Source material:
=== Section Start ===

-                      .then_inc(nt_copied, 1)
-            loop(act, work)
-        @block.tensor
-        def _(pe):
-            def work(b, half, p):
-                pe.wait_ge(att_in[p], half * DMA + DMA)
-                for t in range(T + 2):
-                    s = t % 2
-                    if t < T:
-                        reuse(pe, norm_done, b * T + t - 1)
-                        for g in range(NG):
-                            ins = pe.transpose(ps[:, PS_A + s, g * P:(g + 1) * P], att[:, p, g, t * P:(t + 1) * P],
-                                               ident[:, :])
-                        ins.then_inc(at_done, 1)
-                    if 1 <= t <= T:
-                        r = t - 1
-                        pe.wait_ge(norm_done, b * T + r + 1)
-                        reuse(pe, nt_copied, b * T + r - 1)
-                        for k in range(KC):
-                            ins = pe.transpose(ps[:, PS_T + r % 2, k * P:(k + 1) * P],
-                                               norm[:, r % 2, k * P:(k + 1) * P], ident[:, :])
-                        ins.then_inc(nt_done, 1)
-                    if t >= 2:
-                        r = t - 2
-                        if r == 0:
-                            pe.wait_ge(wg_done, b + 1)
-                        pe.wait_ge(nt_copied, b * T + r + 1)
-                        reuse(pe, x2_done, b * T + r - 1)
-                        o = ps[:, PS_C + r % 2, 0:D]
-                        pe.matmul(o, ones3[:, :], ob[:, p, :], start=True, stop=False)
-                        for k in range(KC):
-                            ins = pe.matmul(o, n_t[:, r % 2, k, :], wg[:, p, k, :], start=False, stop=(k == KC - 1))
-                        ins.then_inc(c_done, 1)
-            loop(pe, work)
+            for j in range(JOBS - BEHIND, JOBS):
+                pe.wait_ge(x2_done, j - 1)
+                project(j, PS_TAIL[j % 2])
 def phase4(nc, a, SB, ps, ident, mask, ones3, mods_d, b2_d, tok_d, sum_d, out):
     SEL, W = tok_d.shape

=== Section End ===

Required action:
Whenever the word "False" appears in a line of the listing, copy out that line.

Solution to this task:
-                        pe.matmul(o, ones3[:, :], ob[:, p, :], start=True, stop=False)
-                            ins = pe.matmul(o, n_t[:, r % 2, k, :], wg[:, p, k, :], start=False, stop=(k == KC - 1))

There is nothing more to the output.